“It’s terrible—neck pain, shoulders, my eyes get tired, pretty much everything you can think of,” Masahiro L. Kusunoki ’17 said, describing the physical pain he has been dealing with since his freshman year at Harvard.
Long hours of working over his computer and carrying heavy books in his backpack has strained multiple parts of Kusunoki’s body, though he has no diagnosed chronic condition. During his freshman year, Kusunoki said, he experienced insomnia and often slept only three hours a night—a condition he said only started when he arrived at Harvard.
While Kusunoki’s experience may not be representative of the entire student body, it sheds light on the physical cost that can come with studying at an institution like Harvard.
Although much attention has been paid to stress-related mental health, the University has also made great efforts in recent years to bolster physical wellness resources.
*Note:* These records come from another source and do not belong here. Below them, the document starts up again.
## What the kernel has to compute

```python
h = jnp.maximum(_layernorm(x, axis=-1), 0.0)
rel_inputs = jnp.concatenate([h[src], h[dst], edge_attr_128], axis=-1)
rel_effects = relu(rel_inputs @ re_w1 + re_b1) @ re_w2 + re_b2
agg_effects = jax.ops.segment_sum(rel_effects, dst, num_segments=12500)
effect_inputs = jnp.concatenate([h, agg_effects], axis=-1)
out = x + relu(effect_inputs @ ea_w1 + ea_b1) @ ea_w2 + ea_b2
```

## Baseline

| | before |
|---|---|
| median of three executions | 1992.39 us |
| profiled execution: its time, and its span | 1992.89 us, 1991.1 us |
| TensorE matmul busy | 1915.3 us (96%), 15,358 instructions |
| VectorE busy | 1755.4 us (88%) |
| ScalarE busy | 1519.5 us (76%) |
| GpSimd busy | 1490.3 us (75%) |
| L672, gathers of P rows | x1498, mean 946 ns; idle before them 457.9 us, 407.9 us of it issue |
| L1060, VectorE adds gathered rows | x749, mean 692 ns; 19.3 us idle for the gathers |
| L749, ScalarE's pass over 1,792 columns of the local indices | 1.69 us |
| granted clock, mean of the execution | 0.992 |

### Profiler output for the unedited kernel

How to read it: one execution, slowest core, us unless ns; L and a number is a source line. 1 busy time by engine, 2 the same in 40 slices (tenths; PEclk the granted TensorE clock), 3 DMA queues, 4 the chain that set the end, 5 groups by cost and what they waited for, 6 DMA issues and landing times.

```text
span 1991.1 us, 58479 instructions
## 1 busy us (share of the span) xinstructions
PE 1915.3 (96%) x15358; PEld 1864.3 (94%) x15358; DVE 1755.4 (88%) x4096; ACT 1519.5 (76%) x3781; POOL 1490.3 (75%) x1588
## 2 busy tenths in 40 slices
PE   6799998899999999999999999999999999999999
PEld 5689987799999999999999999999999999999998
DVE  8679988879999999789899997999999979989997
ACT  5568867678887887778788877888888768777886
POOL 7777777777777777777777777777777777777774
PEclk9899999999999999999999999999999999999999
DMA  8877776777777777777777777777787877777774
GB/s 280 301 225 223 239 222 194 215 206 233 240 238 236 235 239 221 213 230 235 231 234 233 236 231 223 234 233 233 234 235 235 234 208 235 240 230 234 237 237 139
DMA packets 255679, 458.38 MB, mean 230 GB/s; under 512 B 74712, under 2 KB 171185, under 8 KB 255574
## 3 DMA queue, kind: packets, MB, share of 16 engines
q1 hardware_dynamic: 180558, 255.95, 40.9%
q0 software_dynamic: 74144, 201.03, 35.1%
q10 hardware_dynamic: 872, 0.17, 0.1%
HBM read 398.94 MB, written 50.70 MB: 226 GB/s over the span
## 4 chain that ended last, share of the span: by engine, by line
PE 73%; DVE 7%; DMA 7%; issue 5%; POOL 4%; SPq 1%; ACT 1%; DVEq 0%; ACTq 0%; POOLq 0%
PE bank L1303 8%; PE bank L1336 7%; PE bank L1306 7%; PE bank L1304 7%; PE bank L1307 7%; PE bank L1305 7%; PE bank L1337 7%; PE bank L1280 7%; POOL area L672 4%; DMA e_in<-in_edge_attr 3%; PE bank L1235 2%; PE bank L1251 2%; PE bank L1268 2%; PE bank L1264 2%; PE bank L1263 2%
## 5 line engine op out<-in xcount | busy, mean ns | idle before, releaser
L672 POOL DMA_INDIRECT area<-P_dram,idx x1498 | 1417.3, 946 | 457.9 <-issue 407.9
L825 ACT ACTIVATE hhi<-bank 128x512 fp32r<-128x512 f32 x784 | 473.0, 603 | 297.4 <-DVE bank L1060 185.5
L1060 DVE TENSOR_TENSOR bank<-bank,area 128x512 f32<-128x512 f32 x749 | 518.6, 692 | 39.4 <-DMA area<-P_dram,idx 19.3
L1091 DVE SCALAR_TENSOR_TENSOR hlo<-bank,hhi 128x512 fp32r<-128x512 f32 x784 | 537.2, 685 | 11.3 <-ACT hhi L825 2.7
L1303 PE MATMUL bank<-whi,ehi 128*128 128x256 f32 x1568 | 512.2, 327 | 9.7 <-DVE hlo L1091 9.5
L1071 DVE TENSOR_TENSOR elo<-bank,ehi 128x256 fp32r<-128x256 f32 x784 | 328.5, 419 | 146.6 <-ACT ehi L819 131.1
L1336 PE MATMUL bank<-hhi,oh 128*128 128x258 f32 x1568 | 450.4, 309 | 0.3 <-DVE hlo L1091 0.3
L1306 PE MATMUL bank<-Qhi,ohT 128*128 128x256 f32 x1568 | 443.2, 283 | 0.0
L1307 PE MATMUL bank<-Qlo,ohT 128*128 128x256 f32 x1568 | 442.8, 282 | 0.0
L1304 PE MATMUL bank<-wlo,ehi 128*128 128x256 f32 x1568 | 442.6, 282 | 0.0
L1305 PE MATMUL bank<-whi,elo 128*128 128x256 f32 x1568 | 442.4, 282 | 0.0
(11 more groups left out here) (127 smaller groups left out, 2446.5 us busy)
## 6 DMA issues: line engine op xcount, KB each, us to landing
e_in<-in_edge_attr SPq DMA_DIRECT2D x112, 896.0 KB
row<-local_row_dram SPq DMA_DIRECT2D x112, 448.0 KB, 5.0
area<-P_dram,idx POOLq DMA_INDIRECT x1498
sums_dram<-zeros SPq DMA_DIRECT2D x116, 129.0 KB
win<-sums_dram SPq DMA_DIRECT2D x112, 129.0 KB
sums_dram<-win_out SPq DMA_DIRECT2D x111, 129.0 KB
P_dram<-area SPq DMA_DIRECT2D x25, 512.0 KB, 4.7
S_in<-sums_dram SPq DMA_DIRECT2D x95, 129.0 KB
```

But while students applaud the changes, they continue to struggle to fit them into a life filled less with sleepless nights and more with a constant buzz of anxiety—an indicator, student activists say, of the need for a broader cultural shift spearheaded by the student body itself.
SLEEP AND EXERCISE
According to the 2014 Harvard University Health Services Health Assessment—a comprehensive survey with more than 2,000 student respondents administered last spring—64 percent of respondents rated their overall physical health as “very good or “excellent” and 70 percent indicated that a physical health issue has never or almost never had a negative impact on their academic performance.
However, Director of Harvard University Health Services Paul J. Barreira said that students’ perceptions may not accurately reflect their physical wellness. This may be indicated by lifestyle habits such as sleeping, eating, or exercise—all of which can positively or negatively affect the health status of the students, Barreira said.
The survey results showed that 10 percent of respondents reported getting less than six hours of sleep on a school night, while two-thirds indicated they sleep for six to seven hours. Although Harvard students may be getting more sleep than the popular campus image of “Lamonsters”—students who toil away all night in Harvard’s only 24-hour library—suggests, they may still be regularly sleeping less than scientists suggest is optimal.
“Sleep deprivation” for the college age group has been defined by the Centers for Disease Control and Prevention as getting less than seven hours of sleep. By this standard, more than 70 percent of respondents would be categorized as “sleep-deprived”—a condition that can lead to feelings of anxiety and depression, scientists have found.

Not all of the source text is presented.